Software test support system described in. 4. The history file written by the execution of the load module in the test executing means is analyzed, and a percentage of all unit routines of the source code is written in the history file. 4. The software test support system according to claim 3, further comprising module coverage evaluation means for detecting whether or not there is an unexecuted module. 5. The software test according to claim 4, further comprising module coverage ratio output means for outputting a list of module coverage ratios and unexecuted modules detected by the module coverage ratio evaluation means in a form.

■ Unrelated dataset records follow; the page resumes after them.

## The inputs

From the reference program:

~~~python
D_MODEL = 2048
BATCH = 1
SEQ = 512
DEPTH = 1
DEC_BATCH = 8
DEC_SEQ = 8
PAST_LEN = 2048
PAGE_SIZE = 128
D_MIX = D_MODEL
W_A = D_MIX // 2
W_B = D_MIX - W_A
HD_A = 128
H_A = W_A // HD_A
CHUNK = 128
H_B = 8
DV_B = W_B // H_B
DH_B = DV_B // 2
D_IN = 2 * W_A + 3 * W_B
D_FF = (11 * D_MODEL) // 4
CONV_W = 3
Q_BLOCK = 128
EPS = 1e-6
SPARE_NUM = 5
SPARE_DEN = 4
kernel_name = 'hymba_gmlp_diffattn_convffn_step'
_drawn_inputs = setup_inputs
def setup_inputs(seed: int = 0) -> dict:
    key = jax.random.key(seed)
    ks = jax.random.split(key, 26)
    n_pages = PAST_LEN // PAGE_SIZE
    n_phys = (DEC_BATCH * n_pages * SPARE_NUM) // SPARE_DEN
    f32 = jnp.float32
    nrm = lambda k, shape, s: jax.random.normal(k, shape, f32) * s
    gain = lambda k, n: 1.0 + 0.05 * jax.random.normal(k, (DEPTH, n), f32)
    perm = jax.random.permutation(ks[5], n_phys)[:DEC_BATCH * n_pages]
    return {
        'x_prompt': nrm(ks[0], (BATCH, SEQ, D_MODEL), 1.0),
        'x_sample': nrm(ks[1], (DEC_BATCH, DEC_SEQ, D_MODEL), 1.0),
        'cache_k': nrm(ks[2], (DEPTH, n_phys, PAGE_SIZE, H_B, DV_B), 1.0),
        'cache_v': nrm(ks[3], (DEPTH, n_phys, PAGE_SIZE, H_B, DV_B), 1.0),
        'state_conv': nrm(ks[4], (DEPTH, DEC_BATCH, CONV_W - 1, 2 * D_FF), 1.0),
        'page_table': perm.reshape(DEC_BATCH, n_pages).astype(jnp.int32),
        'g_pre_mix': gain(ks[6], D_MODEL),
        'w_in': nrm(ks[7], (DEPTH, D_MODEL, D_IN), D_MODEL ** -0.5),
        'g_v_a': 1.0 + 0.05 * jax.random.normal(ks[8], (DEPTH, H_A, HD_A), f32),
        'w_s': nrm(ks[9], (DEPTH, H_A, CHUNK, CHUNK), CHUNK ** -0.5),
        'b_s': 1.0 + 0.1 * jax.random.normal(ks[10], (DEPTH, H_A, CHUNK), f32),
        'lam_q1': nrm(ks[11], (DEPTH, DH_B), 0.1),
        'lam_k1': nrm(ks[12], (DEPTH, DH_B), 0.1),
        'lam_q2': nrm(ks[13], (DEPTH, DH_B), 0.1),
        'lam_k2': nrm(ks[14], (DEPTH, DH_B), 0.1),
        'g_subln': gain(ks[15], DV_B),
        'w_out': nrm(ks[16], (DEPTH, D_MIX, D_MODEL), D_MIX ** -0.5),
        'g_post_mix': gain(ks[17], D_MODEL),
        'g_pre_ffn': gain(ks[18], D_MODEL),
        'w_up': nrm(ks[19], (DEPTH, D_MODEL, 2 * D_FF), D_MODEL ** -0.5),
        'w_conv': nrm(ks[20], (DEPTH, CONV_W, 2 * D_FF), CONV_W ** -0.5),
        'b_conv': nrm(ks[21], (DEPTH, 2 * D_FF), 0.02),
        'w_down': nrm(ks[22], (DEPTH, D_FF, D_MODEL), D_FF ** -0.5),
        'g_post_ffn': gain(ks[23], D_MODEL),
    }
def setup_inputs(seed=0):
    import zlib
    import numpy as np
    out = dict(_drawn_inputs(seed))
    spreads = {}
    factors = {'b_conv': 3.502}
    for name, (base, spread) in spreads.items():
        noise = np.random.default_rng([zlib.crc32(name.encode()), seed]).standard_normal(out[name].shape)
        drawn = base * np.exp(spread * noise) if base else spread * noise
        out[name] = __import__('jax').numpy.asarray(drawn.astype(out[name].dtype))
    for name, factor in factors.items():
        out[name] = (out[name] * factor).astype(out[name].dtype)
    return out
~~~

Support system. 6. The history file written by the execution of the load module by the test execution means is analyzed, and the percentage of test cases among all the test cases created by the test case creation means is the history. 4. The software test support system according to claim 3, further comprising a test case coverage evaluation unit that detects whether or not the test case has been written in the file and detects an unexecuted test case. 7. The test case coverage rate output means for outputting, in a form, a list of test case coverage rates and unexecuted test cases detected by the test case coverage rate evaluation means. Described software test support system. 8. A modified source code analyzing unit for classifying a source code, which is modified by a bug correction or a version upgrade, into a plurality of unit routines, a unit routine classified by the source code analyzing unit, and the modified source code analysis. First modified unit routine detecting means for detecting a deleted unit routine and an added unit routine by comparing with the unit routines classified by, and the modified source by comparing the source code before and after the modification. A second modified unit routine detecting means for detecting a modified unit routine among the unit routines classified by the code analysis; and the first modified unit routine of the test cases created by the test case creating means. A test case targeting the additional unit routine detected by the detection means, and the second
8. The re-execution target test case specifying means for specifying a test case targeting the correction unit routine detected by the correction unit routine detecting means of (1), according to any one of claims 1 to 7. Described software test support system.